The broadcast communications bar rose as one, decrying such a terrible idea and the many complications it would cause for no apparent benefit.  I was at the seminal meeting with the FCC where we ran through the long list of problems with the concept, including that individuals with no prior contact with the FCC were going to be challenged in navigating the registration system, didn’t want to give their social security number to the FCC (or anyone for that matter, including the broadcast company’s lawyer to register on their behalf), and did not have FCC counsel since they were not the broadcast company with the filing obligation.  In addition, while a broadcast company arguably had some (but not unlimited) influence over its officers and directors to ensure they obtained an FRN, they had no such influence over the 5% or greater shareholders that also needed to be listed in the reports.

The FCC’s response in that meeting was that it can’t be that bad, since big telecom companies had already been living with such a requirement, and FRNs were necessary because the FCC needed to be able to tell whether two people with the same name were the same person.  When the communications lawyers in the room noted that the Ownership Report already required the reporting of each individual’s address, nationality, and relationship to the filer, the FCC responded that there was still the situation where two people had the same address, had the same name, and one didn’t include “Jr.” in their name.  So to solve for that extreme edge case, most every person connected to a broadcaster has had to hand over their social security number and obtain an FRN ever since.

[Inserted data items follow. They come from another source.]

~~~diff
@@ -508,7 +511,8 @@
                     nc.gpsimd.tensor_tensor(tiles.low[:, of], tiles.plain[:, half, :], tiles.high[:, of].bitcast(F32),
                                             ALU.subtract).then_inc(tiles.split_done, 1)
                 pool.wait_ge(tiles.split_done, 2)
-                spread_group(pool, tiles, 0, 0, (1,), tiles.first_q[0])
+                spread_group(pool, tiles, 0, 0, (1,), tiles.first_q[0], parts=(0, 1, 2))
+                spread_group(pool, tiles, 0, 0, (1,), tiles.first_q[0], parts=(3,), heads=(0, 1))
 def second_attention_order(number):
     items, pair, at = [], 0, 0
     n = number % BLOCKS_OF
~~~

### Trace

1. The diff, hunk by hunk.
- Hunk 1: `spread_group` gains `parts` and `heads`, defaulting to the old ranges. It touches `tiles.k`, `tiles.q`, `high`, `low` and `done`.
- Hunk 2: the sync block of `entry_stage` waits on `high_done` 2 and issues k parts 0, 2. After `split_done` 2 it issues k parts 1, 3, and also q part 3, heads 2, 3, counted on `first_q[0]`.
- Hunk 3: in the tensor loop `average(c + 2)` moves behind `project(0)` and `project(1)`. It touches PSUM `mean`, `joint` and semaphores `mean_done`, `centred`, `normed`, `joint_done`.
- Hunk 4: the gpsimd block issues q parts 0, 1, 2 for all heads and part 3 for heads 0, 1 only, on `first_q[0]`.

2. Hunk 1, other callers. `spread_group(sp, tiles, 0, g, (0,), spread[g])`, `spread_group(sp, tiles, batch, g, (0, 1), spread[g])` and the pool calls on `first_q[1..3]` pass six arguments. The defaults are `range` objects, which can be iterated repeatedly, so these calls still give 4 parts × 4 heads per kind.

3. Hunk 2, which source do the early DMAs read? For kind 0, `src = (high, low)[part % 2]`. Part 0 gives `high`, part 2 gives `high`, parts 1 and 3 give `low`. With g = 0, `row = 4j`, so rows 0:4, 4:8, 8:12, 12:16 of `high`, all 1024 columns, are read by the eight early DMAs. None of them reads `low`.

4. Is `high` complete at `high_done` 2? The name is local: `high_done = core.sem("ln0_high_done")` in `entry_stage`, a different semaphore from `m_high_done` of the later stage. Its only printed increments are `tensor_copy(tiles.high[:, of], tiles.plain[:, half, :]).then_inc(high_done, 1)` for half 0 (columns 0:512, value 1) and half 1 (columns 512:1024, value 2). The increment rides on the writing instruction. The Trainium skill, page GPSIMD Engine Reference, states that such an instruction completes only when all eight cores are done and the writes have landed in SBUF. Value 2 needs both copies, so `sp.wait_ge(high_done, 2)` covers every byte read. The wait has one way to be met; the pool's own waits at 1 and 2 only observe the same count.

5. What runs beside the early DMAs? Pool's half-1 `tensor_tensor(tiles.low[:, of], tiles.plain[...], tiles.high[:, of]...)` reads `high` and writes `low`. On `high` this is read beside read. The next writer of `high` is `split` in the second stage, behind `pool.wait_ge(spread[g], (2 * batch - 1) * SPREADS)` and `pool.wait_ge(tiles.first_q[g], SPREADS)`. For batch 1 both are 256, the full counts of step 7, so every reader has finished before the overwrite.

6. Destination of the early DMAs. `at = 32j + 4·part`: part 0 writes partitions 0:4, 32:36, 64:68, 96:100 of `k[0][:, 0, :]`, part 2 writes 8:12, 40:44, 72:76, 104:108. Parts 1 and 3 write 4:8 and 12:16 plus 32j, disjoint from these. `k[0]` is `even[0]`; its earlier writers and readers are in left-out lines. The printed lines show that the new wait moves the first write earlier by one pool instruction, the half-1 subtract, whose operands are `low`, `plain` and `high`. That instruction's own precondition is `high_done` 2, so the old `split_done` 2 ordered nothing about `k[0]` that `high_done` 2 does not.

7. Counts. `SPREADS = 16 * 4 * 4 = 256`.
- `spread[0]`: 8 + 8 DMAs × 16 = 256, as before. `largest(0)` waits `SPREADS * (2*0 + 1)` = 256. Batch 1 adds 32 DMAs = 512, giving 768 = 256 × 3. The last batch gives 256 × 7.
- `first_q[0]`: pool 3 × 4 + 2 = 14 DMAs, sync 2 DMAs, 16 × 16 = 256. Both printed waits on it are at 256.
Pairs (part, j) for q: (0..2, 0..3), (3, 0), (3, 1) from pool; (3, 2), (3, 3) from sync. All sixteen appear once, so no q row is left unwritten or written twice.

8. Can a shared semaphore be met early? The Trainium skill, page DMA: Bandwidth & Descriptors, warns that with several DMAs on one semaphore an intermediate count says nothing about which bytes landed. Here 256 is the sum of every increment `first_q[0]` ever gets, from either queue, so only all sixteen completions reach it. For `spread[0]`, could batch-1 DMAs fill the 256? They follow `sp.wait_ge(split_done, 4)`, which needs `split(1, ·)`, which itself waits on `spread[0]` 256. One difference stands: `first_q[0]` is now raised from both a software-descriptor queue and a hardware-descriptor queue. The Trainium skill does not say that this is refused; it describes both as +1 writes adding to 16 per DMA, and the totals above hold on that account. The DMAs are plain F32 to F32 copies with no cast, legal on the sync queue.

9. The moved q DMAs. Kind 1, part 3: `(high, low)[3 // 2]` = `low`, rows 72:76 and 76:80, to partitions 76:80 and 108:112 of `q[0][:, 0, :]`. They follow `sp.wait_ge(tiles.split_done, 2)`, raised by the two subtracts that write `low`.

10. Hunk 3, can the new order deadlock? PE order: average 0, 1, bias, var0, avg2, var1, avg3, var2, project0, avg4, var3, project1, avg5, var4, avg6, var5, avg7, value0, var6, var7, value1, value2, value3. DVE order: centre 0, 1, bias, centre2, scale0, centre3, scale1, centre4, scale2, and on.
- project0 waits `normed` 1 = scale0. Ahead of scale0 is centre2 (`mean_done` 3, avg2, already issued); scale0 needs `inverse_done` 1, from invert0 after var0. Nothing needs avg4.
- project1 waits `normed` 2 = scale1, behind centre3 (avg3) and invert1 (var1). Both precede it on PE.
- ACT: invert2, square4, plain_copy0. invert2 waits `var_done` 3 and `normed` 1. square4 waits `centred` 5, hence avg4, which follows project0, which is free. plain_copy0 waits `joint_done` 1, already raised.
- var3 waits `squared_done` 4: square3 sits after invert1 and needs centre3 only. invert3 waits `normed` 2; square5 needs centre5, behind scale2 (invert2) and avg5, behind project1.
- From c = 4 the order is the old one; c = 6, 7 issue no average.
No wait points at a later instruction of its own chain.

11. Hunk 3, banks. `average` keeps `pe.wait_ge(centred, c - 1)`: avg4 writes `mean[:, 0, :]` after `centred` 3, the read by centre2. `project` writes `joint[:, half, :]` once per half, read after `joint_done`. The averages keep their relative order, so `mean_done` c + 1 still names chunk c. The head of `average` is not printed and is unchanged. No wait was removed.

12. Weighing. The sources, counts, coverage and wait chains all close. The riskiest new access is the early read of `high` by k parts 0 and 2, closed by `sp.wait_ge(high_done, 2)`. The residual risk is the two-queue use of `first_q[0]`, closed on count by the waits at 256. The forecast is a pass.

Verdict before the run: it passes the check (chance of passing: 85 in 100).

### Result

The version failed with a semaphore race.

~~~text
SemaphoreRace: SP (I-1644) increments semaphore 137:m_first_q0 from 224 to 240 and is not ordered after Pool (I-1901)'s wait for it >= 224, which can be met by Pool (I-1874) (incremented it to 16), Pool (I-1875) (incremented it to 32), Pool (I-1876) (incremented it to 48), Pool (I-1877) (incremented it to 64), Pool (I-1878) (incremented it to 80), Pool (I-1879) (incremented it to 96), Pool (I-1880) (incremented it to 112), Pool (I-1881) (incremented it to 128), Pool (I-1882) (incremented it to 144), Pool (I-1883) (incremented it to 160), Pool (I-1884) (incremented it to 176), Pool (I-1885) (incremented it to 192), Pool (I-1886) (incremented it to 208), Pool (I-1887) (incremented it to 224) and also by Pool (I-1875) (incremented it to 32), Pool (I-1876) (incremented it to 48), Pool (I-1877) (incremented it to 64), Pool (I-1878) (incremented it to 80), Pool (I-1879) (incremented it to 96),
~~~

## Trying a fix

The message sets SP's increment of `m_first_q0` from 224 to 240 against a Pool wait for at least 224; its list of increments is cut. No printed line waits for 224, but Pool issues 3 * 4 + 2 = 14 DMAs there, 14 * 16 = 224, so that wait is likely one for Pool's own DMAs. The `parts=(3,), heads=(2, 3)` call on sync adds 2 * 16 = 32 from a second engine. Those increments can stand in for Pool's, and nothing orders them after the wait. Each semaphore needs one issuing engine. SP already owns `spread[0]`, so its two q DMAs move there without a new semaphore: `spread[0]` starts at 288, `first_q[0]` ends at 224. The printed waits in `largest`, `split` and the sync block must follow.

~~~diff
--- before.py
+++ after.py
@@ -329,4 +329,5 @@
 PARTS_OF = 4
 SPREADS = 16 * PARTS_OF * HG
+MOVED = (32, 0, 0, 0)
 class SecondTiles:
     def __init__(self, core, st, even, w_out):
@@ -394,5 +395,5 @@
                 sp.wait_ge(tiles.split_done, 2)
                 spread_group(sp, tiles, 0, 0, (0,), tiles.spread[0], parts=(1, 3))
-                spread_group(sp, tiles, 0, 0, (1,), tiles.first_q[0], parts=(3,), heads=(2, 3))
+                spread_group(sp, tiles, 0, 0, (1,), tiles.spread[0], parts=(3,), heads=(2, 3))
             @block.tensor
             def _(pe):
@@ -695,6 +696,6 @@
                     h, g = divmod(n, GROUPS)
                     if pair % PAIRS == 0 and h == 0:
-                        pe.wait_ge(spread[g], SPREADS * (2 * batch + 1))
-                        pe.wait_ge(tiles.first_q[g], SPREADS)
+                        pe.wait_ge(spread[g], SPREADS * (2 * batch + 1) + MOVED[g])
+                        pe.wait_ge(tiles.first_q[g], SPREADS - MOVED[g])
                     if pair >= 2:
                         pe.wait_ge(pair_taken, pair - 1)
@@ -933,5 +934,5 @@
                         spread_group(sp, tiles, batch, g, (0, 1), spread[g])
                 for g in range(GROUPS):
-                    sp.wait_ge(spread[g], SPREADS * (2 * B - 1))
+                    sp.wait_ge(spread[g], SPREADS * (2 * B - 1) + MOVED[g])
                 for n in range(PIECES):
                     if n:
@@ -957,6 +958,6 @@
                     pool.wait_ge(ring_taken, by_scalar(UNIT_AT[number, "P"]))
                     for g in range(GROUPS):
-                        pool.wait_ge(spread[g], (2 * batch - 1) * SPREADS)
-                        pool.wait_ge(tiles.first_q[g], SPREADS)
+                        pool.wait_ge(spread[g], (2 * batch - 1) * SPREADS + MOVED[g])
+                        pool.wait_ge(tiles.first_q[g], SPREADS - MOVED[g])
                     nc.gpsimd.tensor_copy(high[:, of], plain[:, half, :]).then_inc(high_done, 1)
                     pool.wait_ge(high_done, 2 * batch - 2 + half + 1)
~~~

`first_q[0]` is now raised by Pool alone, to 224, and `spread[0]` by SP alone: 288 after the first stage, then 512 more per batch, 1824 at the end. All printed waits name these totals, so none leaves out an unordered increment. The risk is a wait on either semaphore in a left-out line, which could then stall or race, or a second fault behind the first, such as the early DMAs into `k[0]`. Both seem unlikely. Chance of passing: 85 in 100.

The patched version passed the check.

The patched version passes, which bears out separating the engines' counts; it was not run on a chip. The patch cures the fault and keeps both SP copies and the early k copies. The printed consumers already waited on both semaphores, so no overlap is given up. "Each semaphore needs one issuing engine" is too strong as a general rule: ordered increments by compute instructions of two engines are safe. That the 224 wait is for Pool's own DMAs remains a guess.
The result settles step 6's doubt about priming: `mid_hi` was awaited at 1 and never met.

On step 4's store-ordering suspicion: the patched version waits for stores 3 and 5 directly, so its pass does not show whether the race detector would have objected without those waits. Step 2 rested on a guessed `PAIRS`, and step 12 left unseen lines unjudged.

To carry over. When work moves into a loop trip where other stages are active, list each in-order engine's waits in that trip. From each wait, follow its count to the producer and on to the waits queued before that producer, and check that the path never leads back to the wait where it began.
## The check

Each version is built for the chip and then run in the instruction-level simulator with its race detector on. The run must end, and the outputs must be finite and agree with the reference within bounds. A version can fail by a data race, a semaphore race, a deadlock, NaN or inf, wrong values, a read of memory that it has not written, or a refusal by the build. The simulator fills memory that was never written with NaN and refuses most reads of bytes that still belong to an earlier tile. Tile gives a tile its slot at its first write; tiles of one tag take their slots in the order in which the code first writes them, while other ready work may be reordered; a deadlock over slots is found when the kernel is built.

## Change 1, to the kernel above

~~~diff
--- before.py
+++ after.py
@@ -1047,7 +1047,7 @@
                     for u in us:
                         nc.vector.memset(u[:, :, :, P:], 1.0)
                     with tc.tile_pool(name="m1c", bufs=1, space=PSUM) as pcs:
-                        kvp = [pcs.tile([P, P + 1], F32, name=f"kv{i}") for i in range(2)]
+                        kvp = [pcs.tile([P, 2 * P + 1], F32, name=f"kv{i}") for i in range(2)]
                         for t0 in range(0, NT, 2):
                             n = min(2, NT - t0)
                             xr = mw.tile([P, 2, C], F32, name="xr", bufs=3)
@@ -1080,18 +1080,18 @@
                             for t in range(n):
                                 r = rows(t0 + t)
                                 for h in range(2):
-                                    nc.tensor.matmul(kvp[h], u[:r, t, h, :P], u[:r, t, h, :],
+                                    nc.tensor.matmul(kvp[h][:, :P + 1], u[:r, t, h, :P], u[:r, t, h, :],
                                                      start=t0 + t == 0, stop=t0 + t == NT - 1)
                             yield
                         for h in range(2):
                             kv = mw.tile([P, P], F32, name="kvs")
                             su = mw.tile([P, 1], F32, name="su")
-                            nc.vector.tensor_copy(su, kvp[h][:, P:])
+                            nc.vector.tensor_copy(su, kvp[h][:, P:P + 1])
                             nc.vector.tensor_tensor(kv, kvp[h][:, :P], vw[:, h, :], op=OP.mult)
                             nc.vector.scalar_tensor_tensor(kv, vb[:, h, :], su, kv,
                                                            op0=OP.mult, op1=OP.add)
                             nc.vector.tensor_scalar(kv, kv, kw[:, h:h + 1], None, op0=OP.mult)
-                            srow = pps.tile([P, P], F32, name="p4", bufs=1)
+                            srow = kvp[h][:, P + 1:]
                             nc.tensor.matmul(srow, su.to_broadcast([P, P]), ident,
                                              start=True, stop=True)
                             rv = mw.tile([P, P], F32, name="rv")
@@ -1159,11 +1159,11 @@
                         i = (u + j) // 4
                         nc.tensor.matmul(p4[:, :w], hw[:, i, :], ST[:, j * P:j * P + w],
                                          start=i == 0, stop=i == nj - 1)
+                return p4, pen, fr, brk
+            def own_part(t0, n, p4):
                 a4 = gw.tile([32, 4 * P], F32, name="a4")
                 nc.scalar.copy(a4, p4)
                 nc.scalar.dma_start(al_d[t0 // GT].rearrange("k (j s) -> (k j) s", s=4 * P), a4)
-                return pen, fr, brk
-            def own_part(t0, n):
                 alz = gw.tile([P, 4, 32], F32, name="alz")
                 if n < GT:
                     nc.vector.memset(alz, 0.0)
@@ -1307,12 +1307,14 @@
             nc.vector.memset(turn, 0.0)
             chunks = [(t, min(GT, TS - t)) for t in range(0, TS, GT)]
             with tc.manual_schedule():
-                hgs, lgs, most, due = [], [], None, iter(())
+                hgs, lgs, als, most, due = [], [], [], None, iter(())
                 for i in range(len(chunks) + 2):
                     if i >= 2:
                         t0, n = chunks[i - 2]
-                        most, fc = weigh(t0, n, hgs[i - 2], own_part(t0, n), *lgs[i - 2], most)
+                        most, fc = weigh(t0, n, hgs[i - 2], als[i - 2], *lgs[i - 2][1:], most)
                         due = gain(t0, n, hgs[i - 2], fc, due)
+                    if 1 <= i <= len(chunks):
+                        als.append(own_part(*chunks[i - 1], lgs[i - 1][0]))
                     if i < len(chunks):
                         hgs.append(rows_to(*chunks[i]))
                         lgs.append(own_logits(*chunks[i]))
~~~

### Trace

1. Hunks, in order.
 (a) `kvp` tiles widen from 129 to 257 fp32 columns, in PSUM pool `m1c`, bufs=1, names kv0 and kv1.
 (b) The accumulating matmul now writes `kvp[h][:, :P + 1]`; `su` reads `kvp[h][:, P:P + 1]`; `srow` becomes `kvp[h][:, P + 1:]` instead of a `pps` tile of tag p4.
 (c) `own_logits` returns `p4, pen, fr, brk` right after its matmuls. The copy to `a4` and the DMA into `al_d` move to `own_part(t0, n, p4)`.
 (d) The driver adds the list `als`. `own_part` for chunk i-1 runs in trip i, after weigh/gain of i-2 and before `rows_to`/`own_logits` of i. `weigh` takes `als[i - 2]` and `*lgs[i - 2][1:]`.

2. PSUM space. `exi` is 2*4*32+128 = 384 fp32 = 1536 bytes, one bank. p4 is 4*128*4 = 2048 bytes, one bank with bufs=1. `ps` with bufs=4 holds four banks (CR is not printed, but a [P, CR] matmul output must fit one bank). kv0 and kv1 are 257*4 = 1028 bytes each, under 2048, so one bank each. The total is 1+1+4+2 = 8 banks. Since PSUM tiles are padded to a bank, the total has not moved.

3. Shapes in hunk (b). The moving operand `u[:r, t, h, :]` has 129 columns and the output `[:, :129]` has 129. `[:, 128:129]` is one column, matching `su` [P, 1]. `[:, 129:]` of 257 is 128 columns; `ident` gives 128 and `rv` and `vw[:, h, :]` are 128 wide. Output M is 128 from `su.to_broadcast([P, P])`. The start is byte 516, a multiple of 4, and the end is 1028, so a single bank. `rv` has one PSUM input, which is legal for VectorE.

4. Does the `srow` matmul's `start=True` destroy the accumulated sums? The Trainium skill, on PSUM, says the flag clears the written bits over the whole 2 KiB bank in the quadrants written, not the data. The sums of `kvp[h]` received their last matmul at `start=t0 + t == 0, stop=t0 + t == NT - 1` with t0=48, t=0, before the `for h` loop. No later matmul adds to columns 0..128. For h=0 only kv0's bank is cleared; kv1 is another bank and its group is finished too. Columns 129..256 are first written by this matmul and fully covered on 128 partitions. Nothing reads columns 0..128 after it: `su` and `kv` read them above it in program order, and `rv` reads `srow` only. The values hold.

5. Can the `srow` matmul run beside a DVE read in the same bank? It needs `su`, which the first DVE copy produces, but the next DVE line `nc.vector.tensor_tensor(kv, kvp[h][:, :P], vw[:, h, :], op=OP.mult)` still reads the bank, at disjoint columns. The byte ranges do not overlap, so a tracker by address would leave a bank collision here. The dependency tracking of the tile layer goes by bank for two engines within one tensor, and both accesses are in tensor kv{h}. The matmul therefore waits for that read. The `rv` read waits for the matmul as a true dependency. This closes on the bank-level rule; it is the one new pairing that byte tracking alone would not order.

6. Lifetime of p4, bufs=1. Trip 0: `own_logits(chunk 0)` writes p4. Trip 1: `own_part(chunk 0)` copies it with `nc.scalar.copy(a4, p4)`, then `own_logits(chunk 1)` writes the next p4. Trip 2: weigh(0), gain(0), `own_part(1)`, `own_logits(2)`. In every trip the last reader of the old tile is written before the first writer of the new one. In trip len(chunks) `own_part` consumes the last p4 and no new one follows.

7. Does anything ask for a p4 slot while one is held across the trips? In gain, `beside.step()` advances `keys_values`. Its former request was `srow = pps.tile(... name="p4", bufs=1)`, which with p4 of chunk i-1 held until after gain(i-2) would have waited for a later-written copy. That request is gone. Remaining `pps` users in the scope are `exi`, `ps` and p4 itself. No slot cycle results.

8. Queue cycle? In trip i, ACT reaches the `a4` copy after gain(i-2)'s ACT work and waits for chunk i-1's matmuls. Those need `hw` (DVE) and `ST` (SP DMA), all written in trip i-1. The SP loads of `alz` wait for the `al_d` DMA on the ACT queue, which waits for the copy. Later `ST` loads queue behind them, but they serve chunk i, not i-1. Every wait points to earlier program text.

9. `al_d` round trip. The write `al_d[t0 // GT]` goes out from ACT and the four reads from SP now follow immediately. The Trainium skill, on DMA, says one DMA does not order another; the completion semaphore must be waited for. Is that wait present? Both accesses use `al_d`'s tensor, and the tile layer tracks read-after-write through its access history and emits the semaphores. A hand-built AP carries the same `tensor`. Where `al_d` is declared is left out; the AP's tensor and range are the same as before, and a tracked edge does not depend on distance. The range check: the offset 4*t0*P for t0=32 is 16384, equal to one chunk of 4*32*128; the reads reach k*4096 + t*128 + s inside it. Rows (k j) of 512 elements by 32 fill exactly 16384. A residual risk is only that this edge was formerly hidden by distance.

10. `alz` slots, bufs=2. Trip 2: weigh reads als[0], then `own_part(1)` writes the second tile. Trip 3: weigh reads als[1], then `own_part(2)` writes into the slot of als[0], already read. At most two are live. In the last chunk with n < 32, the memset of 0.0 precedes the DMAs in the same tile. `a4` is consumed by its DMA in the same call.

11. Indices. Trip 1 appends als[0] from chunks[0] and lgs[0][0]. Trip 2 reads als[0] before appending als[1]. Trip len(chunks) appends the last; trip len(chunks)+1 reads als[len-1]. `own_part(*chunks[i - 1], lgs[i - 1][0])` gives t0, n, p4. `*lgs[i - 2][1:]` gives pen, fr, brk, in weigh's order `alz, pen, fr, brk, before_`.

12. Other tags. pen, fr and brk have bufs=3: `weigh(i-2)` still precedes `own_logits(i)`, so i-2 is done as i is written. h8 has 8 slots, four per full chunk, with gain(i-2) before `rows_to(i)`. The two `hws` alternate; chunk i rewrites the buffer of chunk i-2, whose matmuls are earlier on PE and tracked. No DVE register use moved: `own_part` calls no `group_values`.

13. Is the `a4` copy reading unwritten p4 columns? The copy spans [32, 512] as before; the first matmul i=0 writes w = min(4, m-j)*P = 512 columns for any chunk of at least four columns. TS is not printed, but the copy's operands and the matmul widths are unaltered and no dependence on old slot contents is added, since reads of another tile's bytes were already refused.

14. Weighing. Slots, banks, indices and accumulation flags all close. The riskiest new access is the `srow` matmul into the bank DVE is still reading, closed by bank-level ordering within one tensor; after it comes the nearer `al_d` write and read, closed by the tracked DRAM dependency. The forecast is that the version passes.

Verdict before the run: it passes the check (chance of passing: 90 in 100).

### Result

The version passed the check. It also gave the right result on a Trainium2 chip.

It turned out to be an even worse idea in practice.  The filing of thousands of Ownership Reports and other documents have been delayed because of FRN problems, including hours spent begging your client to get that last director or shareholder to provide enough information to get them an FRN, or because the FRN provided isn’t being accepted by the FCC’s systems for some reason.  Trying to navigate these roadblocks, many parties end up with multiple FRNs.  The lawyer sets up an FRN for the licensee in order to make its filings.  The licensee’s accountant trying to pay its regulatory fees ends up setting up a new FRN rather than asking the lawyer for the existing FRN.  The station’s engineer sets up yet another FRN because he or she needs to make a deadline filing and is blocked because they aren’t associated with the licensee’s existing FRN in the FCC’s systems.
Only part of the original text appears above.